Let $T_1(n)$ be the time complexity of computing the square of an $n$-bit integer, and let $T_2(n)$ be the time complexity of computing the product of two $n$-bit integers.

Assuming that addition is asymptotically faster than multiplication, which of the following is correct?

  1. $T_1(n) = \Theta(T_2(n))$.
  2. $T_1(n) = o(T_2(n))$.
  3. $T_2(n) = o(T_1(n))$.

Please choose one correct option of above .
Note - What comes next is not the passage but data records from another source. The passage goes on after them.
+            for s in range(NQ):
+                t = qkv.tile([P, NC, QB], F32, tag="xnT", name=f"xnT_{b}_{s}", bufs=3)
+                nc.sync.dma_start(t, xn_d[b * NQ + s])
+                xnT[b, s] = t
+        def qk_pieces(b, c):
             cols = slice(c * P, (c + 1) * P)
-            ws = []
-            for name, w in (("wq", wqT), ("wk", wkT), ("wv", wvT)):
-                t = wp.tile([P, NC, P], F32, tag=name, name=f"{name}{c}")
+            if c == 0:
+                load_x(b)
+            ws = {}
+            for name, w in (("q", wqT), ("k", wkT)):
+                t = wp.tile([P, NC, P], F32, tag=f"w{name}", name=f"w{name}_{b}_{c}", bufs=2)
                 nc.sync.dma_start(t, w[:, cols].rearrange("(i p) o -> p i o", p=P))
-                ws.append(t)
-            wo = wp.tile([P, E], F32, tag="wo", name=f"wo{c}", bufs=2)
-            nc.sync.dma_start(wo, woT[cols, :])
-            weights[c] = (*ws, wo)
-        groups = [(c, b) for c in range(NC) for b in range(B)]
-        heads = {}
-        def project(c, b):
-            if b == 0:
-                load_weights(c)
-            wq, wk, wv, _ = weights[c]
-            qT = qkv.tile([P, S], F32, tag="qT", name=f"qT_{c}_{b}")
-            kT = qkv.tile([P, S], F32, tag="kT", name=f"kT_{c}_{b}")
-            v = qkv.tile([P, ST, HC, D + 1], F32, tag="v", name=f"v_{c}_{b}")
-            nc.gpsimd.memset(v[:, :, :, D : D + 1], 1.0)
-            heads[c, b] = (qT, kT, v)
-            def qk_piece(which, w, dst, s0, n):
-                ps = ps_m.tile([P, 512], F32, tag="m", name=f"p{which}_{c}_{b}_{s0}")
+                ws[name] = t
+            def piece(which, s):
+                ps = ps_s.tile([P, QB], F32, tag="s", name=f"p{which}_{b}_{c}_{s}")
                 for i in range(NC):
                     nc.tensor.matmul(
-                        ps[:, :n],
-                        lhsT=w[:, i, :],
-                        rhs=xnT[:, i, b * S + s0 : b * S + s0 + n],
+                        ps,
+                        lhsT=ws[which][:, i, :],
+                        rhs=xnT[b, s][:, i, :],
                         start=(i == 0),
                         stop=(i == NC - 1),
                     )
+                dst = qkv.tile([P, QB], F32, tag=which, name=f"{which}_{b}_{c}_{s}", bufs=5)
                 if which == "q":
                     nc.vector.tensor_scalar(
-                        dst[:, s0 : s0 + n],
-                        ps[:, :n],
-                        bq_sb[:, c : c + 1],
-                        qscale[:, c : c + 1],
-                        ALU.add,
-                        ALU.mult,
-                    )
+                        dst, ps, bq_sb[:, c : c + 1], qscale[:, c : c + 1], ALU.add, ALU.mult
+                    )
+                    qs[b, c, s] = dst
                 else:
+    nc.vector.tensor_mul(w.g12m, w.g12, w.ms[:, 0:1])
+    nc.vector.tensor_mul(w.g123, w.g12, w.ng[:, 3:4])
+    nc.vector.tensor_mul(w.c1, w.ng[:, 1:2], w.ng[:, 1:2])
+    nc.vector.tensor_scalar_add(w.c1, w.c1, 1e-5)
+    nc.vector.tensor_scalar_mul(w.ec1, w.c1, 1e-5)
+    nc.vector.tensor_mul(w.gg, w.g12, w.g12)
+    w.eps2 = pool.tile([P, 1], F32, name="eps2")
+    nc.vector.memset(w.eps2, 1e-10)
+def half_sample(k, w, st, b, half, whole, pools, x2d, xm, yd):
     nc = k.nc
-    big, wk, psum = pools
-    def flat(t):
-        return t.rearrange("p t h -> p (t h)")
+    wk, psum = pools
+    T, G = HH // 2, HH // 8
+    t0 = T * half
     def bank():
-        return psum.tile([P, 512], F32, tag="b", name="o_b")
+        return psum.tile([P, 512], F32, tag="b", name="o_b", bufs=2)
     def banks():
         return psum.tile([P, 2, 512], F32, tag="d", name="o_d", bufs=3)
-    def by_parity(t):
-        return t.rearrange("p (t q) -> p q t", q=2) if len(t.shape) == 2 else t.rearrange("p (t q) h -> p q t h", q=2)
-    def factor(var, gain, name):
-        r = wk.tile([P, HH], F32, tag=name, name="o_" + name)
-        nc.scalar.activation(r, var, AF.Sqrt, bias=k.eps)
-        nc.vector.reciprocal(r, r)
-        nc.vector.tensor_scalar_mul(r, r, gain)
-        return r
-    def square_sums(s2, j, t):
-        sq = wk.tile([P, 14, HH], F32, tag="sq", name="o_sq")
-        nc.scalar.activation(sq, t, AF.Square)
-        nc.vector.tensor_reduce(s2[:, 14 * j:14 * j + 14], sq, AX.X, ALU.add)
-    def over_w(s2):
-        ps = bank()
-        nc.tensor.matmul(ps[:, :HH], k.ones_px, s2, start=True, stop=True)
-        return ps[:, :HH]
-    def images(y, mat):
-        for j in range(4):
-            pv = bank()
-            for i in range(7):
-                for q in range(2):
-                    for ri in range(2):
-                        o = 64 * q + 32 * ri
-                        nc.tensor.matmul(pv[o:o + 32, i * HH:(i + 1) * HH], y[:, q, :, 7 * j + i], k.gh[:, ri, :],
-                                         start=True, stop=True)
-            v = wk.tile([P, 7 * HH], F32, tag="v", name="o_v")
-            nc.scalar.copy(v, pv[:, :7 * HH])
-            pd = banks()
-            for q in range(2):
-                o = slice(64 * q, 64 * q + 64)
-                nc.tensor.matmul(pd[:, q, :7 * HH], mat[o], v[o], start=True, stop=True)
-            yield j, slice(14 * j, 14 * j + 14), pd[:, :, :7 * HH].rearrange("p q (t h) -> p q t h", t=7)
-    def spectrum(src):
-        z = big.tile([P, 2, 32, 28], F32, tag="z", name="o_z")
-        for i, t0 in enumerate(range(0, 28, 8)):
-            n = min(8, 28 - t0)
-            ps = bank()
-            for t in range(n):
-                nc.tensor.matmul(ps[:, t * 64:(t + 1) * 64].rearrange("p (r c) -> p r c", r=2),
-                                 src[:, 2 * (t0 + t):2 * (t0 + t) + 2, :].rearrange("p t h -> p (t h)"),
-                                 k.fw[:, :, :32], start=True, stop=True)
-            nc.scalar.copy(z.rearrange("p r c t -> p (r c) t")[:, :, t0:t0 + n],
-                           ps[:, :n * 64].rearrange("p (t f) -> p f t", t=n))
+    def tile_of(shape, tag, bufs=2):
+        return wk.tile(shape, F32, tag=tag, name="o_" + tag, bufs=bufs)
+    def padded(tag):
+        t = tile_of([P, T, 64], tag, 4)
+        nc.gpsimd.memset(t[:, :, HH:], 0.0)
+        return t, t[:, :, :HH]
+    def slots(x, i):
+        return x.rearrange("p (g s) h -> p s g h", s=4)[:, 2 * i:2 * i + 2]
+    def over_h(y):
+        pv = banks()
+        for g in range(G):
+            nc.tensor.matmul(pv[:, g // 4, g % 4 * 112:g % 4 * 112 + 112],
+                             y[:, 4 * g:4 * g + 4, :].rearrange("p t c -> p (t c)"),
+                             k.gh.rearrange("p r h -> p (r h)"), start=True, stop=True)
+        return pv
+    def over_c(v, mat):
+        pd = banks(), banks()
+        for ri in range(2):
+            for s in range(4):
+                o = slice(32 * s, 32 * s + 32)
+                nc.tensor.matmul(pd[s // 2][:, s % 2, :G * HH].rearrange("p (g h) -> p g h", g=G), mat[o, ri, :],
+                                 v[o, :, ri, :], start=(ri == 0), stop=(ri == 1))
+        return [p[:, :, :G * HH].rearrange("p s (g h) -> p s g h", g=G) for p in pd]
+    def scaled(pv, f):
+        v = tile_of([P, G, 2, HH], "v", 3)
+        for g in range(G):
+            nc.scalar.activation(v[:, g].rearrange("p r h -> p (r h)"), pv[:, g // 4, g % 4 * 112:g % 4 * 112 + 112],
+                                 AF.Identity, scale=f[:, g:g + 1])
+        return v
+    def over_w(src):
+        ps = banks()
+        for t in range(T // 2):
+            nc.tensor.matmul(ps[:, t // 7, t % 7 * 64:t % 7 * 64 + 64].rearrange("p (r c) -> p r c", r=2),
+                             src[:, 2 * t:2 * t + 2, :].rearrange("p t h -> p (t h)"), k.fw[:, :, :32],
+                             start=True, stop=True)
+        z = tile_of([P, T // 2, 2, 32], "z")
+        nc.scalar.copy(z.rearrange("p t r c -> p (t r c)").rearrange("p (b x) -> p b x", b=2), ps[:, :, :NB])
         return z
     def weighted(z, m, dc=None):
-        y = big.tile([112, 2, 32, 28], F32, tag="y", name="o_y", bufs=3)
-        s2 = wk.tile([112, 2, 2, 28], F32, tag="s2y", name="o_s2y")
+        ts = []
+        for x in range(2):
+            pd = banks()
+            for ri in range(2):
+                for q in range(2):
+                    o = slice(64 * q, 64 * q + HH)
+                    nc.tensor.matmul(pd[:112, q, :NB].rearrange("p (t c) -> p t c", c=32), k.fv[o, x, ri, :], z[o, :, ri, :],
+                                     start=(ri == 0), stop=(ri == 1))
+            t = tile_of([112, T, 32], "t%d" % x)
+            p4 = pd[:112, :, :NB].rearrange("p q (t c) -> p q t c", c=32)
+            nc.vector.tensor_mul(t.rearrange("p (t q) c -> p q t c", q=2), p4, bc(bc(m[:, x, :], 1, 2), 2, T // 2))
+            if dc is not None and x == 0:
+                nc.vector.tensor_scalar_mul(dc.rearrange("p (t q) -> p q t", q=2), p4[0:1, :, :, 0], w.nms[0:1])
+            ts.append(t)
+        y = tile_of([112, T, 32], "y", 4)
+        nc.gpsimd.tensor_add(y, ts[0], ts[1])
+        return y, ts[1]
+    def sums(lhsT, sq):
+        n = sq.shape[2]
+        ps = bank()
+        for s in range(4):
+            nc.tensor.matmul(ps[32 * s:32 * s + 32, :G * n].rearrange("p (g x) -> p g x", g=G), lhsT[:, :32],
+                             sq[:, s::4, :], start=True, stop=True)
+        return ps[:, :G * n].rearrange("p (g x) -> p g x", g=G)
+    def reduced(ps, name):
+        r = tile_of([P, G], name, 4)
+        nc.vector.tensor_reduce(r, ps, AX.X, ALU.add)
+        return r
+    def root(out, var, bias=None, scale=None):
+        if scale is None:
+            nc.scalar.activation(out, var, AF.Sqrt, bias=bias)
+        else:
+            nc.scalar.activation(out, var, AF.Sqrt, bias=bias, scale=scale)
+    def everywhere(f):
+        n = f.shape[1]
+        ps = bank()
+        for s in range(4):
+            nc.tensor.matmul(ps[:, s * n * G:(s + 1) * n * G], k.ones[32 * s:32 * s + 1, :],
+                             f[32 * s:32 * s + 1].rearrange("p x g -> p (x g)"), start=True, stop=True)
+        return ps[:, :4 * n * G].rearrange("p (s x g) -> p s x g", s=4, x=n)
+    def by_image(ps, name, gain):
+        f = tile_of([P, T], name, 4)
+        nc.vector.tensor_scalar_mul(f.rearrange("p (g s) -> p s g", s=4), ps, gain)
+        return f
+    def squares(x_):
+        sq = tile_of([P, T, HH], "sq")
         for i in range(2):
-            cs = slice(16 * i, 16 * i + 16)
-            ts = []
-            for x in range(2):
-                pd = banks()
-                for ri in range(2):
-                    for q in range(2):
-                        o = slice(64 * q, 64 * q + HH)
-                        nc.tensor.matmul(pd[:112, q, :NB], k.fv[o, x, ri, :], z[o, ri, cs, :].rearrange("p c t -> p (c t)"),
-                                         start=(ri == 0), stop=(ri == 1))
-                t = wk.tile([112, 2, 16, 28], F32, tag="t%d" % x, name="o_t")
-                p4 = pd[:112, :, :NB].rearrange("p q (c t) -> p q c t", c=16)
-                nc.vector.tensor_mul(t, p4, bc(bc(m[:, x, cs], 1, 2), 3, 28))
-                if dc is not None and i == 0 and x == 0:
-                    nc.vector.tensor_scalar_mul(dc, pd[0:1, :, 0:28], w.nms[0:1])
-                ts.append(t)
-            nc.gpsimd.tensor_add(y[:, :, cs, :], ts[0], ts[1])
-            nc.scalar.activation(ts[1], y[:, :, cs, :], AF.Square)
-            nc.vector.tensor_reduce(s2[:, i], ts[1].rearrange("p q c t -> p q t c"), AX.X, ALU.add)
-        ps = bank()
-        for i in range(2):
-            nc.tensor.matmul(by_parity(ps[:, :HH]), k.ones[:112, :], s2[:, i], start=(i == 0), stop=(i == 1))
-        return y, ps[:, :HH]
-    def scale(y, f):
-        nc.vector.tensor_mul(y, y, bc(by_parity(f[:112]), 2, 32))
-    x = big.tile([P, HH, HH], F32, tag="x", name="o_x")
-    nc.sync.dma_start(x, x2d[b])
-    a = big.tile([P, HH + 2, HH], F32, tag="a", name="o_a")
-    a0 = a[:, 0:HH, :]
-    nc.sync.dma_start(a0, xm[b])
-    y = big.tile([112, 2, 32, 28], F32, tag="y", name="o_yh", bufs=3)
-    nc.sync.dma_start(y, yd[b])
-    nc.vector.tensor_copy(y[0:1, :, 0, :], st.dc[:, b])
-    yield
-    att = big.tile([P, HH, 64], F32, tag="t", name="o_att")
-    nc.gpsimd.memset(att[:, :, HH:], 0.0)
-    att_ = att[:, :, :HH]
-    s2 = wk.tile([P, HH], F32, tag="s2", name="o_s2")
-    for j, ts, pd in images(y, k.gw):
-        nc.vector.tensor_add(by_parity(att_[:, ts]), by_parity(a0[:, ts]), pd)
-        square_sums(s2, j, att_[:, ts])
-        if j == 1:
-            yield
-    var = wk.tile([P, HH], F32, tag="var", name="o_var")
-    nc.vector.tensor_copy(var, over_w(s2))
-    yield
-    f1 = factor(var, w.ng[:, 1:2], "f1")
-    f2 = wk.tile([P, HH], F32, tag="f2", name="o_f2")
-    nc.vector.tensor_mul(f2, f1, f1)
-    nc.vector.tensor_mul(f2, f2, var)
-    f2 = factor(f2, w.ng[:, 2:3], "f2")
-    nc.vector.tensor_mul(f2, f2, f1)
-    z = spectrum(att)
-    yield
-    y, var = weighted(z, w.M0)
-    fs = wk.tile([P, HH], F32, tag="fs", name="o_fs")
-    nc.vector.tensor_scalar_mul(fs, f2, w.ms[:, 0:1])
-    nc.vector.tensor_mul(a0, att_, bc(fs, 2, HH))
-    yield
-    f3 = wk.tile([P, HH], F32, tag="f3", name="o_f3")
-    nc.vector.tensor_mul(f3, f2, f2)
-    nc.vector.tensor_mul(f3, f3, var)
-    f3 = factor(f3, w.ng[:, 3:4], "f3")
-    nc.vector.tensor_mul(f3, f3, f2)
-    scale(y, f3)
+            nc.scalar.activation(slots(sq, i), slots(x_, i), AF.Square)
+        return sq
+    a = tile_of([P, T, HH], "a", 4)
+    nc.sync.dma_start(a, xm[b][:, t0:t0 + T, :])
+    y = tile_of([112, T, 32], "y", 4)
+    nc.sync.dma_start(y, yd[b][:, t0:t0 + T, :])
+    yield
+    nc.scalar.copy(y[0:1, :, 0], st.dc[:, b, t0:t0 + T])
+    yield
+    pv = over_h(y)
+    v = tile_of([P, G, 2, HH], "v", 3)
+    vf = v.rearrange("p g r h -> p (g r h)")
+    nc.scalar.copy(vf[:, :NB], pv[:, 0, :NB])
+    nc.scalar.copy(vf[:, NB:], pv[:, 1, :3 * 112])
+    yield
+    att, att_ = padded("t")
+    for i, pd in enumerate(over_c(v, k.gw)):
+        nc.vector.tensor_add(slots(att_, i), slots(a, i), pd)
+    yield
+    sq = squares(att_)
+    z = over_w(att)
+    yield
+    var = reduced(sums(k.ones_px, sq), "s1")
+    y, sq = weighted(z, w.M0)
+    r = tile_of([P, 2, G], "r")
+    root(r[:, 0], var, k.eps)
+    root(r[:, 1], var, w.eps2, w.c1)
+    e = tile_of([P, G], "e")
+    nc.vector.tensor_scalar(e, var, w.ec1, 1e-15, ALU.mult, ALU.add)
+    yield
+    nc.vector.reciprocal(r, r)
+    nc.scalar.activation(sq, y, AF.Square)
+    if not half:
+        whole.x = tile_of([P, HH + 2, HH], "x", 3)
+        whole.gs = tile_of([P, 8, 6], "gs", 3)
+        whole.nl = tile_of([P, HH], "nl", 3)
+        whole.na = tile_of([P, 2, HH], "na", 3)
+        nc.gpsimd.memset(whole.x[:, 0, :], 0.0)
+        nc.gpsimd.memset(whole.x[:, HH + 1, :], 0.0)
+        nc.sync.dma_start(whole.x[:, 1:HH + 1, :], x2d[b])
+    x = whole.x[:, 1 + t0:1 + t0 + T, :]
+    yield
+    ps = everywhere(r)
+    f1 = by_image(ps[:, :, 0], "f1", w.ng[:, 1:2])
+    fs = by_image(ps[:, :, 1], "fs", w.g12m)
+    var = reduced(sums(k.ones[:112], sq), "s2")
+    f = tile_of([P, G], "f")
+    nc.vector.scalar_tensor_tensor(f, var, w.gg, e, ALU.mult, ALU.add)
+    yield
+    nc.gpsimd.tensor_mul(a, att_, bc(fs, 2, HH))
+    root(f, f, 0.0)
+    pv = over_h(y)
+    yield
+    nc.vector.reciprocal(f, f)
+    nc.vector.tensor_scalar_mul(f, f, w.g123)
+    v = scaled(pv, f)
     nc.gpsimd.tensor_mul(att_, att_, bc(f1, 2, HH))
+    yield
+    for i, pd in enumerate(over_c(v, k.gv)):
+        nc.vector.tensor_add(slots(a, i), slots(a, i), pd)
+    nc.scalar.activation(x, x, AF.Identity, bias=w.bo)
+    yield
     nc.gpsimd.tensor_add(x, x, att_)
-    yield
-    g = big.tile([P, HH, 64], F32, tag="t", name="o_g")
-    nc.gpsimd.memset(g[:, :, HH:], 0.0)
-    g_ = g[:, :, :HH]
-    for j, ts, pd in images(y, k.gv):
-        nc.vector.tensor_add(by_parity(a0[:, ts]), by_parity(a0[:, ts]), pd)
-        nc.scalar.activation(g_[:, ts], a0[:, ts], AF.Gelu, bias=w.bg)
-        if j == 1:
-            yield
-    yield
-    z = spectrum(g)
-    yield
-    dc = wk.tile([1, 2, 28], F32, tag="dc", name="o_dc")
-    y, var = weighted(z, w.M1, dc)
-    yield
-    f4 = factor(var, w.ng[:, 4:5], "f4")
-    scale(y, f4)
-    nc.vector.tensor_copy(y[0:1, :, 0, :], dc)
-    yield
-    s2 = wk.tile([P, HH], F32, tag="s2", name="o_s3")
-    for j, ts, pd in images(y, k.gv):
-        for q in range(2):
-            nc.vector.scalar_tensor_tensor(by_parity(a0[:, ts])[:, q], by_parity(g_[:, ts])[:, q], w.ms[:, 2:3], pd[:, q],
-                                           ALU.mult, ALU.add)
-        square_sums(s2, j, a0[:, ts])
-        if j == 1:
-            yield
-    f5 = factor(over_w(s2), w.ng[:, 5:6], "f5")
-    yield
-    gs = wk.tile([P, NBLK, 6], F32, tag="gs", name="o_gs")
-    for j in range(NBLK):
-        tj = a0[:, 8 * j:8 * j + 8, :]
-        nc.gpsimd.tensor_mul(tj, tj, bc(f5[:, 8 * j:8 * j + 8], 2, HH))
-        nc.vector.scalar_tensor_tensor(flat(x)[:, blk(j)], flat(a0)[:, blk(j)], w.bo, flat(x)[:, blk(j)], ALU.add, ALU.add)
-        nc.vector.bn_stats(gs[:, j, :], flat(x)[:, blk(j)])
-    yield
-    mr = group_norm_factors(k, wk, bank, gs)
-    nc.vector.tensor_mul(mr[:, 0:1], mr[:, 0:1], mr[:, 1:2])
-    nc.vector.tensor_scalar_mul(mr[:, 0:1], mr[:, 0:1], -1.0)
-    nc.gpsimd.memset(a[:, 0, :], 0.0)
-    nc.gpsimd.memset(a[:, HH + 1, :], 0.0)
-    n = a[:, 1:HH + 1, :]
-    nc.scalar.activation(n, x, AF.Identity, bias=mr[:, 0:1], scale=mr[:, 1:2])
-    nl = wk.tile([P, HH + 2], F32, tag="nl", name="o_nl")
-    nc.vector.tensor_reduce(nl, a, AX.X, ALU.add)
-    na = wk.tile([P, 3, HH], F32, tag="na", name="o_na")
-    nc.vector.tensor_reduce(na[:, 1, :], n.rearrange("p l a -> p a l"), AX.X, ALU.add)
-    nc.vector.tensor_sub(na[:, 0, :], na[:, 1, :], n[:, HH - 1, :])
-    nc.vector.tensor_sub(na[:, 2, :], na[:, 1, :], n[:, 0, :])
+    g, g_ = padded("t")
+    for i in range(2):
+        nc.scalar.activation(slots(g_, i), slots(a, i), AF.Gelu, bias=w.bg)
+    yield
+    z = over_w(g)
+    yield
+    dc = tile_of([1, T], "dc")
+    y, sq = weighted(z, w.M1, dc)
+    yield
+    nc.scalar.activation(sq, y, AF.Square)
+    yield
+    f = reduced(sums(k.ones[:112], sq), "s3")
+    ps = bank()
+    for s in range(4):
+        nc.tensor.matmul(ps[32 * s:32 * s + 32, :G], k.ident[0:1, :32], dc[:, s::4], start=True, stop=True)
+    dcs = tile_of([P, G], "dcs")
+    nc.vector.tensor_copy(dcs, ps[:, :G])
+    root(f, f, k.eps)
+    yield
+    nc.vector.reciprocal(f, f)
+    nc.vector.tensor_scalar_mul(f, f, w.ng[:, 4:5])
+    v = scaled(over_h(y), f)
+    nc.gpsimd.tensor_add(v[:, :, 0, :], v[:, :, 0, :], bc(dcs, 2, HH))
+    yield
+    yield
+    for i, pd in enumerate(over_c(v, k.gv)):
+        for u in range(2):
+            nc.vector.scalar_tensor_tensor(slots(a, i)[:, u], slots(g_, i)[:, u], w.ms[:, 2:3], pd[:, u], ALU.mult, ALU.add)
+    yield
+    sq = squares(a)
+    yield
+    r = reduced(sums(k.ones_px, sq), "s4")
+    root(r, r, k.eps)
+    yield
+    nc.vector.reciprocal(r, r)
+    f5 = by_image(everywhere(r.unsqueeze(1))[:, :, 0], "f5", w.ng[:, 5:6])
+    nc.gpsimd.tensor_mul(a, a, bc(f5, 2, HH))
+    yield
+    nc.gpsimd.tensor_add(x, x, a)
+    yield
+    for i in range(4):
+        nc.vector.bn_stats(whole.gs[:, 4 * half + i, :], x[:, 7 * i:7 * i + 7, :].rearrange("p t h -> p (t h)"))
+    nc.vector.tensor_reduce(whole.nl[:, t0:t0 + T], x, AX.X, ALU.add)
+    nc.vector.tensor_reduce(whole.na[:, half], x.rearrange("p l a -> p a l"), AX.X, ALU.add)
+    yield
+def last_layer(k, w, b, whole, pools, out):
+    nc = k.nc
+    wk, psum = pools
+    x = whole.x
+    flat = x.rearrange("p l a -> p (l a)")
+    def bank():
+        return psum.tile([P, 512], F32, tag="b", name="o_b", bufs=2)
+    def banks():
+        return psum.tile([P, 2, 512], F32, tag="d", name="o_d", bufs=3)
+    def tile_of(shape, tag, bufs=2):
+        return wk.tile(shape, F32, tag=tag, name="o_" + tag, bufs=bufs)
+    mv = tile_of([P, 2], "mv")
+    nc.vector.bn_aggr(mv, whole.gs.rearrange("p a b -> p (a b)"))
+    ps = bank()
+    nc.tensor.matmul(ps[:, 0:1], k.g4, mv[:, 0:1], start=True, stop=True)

  • $\begingroup$ Please be more formal in (or elaborate on) addition is asymptotically faster than multiplication. $\endgroup$ – greybeard Apr 1 at 17:35
  • $\begingroup$ So you will live with answers implying ignoring constant factors used in CS more than not. Which is entirely in line with big-O and Little-o relations. $\endgroup$ – greybeard Apr 3 at 7:36
  • $\begingroup$ Please do not edit your question to remove its content. Thank you! $\endgroup$ – D.W. Apr 3 at 21:18

Observe that $ab=\frac{1}{2}\left((a+b)^2-a^2-b^2\right)$,

hence multiplication requires three squaring operations and 3 additions/subtractions (division by 2 is easy), which means squaring is asymptotically as hard as multiplying.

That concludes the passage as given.